Luckily my focus on cultivating kid table vibes has energized me on the challenging days. Just in case you need a little boost as well, here are some great kid table vibes from me to you:

Day dreaming (and night dreaming)

I’m a huge fan of

and his Creative Peptalk podcast. He recently shared this post on the importance of dreaming. Rather than rush into “setting intentions and defining goals,” Andy has decided to spend the beginning of the year dreaming. He calls it DREAMuary. I love it.

CreativePepTalk - Etsy
A reminder from Andy that I’ve needed this month.

Day dreaming is something I do regularly. But night dreaming? I’ve always had insomnia and I hardly ever remember my dreams (unless they are super stressful). In the podcast, they talked about how if you write down something about your dreams when you wake up, even a fuzzy feeling or “I don’t remember my dream,” you’ll start to remember more. So I’m trying it. Because why not!


I’m curious: do you value dreaming? Do you remember your dreams?

Leave a comment


Creative play

When I’m feeling creatively uninspired, it is usually because I’m struggling to maintain a spirit of play. I’ll be honest, December and January have NOT felt naturally playful for me. But I’ve found a few ways into play anyway:

Creating something not tied to my job. I’ve felt really energized by house projects lately. I mentioned in a previous post that we redid our closet which felt amazing. And set up a stand up desk. And this week we painted our living room wall a cozy dark blue. Here is a “before” and a “during” pic (I’ll eventually show you the “after” pic when it is indeed after.)

BEFORE: Gray with the remnants of a TV thingy that was painted into the wall
DURING: A dark cozy blue — you can see the hint of the bookshelves we installed.
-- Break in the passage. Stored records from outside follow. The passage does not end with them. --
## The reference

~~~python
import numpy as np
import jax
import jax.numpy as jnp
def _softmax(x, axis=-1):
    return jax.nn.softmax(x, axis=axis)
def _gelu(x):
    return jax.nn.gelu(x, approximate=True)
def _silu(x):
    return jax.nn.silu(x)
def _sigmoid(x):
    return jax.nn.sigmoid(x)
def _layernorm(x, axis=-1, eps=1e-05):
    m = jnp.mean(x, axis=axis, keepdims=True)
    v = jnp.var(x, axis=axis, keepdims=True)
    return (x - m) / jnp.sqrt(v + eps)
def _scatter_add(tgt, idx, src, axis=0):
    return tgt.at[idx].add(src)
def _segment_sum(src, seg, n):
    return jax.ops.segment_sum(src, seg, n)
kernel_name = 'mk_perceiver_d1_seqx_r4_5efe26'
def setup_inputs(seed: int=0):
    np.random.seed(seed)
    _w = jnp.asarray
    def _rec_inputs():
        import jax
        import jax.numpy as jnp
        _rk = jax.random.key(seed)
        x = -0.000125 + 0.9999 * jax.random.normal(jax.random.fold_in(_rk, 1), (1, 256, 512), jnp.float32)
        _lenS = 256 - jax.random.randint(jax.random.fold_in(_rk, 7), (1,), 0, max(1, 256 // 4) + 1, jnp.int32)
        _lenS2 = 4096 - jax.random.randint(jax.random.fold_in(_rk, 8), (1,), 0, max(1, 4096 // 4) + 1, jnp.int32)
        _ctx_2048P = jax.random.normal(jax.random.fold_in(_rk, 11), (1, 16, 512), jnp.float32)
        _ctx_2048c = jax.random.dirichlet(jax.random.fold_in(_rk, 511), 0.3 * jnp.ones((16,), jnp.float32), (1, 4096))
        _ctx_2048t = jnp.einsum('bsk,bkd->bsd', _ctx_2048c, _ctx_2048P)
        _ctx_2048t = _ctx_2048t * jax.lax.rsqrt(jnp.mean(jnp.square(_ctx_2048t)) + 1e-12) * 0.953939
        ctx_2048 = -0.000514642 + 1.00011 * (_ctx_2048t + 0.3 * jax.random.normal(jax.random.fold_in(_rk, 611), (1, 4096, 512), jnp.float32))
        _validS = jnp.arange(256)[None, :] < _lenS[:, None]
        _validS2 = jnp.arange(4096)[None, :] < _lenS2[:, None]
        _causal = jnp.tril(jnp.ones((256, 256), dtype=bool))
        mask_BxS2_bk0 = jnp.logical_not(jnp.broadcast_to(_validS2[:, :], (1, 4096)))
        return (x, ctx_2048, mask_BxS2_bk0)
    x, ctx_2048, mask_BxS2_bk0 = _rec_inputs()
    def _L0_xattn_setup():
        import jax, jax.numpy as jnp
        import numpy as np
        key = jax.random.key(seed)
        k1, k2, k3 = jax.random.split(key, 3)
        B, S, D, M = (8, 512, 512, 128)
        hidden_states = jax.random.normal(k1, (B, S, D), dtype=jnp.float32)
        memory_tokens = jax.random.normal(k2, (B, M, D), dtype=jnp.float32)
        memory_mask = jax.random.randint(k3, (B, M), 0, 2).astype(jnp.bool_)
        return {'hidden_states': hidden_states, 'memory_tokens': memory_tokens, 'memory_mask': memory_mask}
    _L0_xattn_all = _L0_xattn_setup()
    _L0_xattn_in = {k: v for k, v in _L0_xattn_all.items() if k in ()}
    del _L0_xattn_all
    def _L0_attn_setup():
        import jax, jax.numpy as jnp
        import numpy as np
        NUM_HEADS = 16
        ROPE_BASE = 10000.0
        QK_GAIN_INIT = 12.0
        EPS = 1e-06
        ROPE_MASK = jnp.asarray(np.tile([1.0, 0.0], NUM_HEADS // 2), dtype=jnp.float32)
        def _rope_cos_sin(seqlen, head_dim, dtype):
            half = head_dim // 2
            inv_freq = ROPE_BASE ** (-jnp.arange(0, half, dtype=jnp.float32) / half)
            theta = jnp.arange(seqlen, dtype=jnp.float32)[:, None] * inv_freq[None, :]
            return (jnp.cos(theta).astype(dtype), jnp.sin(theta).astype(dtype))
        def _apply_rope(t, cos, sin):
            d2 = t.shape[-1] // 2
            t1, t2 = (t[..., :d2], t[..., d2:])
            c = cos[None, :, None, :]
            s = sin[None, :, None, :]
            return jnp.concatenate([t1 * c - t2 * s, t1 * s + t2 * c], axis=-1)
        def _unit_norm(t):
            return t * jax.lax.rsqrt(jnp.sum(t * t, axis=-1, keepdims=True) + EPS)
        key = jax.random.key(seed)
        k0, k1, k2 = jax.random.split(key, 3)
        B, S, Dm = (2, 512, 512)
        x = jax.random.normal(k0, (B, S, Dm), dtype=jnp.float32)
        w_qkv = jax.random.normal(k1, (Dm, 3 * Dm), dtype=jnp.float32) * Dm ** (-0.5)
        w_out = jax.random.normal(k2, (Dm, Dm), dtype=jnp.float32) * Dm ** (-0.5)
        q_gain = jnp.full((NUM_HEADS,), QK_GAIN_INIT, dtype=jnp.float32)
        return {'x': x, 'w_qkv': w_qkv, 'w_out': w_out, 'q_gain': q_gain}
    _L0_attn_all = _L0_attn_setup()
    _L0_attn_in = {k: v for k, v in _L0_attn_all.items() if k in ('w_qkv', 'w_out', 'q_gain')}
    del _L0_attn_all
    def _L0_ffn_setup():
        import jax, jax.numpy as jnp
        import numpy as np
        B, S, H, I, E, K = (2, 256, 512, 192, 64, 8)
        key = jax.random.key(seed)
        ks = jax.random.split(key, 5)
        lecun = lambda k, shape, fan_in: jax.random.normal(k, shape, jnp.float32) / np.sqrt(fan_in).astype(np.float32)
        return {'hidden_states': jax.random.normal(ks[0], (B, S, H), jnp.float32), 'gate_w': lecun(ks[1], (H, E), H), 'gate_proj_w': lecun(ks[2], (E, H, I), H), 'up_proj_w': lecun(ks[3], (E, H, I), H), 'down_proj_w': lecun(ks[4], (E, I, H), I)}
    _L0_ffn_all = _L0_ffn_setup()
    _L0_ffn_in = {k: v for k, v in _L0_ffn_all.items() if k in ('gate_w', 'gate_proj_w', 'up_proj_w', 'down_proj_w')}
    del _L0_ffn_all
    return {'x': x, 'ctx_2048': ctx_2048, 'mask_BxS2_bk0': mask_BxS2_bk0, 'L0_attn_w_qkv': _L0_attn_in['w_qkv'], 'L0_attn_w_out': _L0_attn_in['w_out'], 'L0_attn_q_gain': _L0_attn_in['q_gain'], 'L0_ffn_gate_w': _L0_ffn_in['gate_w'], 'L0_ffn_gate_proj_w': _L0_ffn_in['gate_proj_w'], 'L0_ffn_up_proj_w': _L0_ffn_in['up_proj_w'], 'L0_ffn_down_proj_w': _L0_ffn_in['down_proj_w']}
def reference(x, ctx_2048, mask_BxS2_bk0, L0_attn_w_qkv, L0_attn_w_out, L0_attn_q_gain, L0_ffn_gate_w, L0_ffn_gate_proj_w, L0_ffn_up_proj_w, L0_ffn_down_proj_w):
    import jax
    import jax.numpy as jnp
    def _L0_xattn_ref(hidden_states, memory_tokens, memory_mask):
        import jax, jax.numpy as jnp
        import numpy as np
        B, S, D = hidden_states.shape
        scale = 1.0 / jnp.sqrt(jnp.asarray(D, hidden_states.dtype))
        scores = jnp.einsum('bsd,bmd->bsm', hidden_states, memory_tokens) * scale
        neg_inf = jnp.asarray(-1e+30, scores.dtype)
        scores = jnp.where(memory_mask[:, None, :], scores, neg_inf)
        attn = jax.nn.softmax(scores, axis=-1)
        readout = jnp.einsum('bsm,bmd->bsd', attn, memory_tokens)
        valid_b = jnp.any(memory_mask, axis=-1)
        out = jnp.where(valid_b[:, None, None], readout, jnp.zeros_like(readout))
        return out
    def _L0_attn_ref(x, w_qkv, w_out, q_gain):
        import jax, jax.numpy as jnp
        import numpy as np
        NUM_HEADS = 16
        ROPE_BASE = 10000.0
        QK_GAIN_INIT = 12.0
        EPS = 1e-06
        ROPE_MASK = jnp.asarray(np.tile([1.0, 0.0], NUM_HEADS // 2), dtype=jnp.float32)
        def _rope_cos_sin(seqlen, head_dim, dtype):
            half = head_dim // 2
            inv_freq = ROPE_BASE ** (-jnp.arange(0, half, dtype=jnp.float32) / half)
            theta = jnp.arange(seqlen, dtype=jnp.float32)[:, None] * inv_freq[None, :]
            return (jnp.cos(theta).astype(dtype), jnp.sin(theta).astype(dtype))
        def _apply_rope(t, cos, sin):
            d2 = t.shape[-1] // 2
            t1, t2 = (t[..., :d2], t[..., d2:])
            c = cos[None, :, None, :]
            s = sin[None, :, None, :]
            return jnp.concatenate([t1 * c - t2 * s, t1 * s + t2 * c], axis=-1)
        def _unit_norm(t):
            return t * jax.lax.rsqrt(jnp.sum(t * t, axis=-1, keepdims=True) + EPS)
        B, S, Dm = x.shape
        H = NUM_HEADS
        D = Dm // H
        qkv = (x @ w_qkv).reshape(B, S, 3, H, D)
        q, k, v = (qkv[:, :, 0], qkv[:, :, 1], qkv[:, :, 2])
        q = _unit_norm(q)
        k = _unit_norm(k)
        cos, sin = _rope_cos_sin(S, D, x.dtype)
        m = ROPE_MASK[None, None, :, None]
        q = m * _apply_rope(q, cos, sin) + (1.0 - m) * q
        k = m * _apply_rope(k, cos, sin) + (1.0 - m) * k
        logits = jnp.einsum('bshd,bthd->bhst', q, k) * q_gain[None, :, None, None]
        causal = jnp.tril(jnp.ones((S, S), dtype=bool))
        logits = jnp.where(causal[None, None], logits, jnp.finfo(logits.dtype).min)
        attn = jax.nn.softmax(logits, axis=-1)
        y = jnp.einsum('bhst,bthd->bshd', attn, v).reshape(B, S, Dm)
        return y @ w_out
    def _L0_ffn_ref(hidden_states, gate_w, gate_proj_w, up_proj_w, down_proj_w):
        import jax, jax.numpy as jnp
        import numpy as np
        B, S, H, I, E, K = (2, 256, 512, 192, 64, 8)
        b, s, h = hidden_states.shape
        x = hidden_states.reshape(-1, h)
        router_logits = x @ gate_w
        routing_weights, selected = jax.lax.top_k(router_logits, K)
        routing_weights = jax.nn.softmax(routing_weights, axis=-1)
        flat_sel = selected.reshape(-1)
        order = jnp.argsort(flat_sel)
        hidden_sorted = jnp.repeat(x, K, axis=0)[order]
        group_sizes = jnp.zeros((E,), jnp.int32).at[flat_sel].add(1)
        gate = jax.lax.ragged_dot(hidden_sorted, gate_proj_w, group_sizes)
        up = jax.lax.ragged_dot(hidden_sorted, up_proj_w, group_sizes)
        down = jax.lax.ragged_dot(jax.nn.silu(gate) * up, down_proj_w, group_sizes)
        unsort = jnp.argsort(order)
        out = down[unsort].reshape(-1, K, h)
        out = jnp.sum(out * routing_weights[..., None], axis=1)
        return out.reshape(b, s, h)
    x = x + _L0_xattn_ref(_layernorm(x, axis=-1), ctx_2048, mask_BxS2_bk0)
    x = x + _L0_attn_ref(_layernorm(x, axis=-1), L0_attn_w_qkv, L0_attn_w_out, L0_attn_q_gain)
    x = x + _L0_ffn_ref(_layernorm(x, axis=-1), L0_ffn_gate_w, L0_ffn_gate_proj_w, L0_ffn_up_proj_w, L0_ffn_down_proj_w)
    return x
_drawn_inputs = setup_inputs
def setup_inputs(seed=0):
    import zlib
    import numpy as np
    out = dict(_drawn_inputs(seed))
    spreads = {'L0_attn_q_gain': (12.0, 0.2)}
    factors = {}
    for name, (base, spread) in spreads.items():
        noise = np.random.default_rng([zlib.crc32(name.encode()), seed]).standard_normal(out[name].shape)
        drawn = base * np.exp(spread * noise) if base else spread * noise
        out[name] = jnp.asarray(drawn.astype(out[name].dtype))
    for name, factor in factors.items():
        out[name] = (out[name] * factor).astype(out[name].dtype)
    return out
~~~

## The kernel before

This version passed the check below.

I’ll do a more grand reveal when it is all finished!

Scheduling play time with other creators. I’ve started attending coworking sessions; not only do they offer dedicated play time, they also leave me feeling inspired by things other people share.
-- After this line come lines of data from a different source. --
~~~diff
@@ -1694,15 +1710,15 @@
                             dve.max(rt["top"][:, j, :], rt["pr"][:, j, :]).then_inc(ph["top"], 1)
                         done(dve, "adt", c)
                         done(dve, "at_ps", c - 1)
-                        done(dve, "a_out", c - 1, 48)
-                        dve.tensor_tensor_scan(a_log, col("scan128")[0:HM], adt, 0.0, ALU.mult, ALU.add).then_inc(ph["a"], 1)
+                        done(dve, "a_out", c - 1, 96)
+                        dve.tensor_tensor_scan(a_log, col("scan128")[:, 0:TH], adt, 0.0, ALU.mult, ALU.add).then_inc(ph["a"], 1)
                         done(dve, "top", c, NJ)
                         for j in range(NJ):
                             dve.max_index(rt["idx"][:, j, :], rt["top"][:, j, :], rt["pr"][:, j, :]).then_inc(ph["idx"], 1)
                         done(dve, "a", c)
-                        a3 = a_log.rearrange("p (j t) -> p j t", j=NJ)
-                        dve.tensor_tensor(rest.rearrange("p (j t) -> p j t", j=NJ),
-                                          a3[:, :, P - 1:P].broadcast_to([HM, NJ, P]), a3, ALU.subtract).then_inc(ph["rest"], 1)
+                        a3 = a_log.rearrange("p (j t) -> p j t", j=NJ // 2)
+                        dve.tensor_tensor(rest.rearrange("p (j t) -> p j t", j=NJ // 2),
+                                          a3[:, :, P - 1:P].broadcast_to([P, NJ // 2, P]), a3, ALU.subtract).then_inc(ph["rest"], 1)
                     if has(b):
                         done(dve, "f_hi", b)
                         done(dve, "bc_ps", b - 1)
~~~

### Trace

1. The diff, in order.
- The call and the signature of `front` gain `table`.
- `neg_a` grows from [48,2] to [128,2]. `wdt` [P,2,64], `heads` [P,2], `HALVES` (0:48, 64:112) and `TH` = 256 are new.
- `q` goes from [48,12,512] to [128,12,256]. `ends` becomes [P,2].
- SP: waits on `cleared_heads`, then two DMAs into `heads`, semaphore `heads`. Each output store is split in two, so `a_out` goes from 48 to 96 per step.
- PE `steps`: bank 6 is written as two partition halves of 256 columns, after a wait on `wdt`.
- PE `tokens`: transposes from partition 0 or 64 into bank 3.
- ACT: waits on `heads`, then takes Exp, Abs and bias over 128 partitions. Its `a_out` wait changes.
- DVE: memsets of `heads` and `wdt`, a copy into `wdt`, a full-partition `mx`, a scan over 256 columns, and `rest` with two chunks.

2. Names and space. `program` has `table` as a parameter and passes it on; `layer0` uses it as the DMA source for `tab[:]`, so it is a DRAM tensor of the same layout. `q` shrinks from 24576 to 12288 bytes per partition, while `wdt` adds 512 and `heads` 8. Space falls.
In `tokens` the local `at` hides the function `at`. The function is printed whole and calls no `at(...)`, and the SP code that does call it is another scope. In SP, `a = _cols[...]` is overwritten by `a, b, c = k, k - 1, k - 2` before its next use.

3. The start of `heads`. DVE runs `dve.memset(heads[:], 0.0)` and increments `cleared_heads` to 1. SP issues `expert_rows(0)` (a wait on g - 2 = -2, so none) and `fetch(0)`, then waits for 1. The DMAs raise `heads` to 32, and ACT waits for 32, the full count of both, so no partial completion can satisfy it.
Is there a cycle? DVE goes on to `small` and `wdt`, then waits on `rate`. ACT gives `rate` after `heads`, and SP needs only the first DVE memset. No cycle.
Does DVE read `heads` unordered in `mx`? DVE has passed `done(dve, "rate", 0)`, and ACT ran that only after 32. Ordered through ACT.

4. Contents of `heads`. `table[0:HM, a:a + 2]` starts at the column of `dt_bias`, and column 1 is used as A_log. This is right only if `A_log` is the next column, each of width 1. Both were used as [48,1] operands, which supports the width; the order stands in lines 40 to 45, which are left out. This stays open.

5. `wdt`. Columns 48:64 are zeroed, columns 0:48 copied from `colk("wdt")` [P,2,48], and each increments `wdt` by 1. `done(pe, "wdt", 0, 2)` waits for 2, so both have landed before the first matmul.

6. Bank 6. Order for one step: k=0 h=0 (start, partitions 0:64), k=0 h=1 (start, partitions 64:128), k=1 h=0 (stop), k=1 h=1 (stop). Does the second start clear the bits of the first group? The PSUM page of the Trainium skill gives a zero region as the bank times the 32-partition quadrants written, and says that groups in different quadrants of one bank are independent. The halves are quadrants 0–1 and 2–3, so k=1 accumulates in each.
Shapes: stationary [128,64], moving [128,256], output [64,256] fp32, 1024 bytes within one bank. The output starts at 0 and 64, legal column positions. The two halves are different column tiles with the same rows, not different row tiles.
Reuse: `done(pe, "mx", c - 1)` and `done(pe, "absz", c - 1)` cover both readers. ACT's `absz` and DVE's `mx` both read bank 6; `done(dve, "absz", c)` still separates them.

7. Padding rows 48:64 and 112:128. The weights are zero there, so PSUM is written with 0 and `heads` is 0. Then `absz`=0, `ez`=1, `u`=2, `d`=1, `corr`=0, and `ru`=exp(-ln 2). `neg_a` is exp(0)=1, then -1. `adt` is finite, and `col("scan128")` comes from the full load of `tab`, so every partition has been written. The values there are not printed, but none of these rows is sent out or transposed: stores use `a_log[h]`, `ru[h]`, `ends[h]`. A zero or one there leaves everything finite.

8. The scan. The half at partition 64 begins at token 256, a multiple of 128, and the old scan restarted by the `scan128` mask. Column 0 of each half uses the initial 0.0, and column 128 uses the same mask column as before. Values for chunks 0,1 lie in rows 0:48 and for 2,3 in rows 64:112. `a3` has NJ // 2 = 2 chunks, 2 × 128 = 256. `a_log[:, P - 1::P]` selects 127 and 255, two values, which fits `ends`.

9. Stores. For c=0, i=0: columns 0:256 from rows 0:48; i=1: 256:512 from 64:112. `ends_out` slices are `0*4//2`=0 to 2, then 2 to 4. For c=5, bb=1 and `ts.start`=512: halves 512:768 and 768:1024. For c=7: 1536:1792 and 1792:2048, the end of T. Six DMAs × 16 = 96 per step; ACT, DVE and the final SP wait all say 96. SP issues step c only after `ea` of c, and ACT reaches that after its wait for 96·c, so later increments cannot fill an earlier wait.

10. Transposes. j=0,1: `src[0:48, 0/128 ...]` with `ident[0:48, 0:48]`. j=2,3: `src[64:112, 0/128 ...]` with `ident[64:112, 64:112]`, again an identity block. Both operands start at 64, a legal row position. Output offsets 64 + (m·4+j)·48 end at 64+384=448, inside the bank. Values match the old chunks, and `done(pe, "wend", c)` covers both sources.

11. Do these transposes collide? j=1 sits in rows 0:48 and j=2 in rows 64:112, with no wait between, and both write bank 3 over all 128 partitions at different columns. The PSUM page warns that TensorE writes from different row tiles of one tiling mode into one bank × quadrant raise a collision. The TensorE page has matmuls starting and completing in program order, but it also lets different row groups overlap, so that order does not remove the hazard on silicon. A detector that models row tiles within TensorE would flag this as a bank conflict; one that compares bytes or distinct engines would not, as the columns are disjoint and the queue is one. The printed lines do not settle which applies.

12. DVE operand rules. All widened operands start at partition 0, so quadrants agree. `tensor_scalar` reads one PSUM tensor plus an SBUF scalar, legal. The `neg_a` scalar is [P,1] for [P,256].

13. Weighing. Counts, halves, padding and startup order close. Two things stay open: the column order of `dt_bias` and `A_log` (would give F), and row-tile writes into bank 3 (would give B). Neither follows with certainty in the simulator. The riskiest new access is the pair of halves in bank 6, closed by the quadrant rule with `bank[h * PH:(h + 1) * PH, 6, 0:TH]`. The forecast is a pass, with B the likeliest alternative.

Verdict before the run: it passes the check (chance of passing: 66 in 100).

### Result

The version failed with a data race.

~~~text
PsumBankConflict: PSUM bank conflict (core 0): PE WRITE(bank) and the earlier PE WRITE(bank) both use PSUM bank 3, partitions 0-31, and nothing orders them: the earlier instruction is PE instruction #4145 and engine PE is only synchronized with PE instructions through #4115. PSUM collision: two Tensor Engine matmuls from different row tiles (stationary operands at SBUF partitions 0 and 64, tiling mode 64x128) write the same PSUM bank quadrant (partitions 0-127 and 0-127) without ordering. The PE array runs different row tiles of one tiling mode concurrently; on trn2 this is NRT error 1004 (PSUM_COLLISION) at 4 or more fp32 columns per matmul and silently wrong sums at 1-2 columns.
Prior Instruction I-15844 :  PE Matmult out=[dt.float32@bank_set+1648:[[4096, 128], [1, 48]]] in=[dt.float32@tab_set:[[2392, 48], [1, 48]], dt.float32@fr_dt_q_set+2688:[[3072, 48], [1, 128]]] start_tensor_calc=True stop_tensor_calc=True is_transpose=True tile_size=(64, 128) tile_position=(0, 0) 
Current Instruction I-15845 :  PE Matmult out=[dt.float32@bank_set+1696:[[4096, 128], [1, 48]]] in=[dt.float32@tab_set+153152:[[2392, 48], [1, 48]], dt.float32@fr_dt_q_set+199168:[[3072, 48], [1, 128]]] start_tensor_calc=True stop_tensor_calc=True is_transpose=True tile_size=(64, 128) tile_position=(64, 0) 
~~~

Relieving pressure by changing up my medium. I tried acrylic paint on tracing paper. It was weird. It was fun. It got me to paint without worrying about the end result.

And the BIG thing that consistently helps me is to “fill the well” with creative inspiration which why I try to sit at the kid table every week with someone new.


That would have been a great natural transition if the big green button hadn’t interrupted it.


This week I’m sitting AT THE KID TABLE with children’s book author-illustrator Ashley Bryan.

The Whimsical Spirit and Positive Wisdom of Artist Ashley Bryan | Columbia  Magazine

You might know Ashley Bryan for his colorful artwork and his many award-winning books like BEAUTIFUL BLACKBIRD and FREEDOM OVER ME. You might NOT know that he served in the Segregated Army during WWII or that he witnessed renowned cellist Pablo Casals break his vow of silent protest against a fascist dictatorship or that he was described as a quiet force who opened up opportunities for black creators and other marginalized groups throughout his career.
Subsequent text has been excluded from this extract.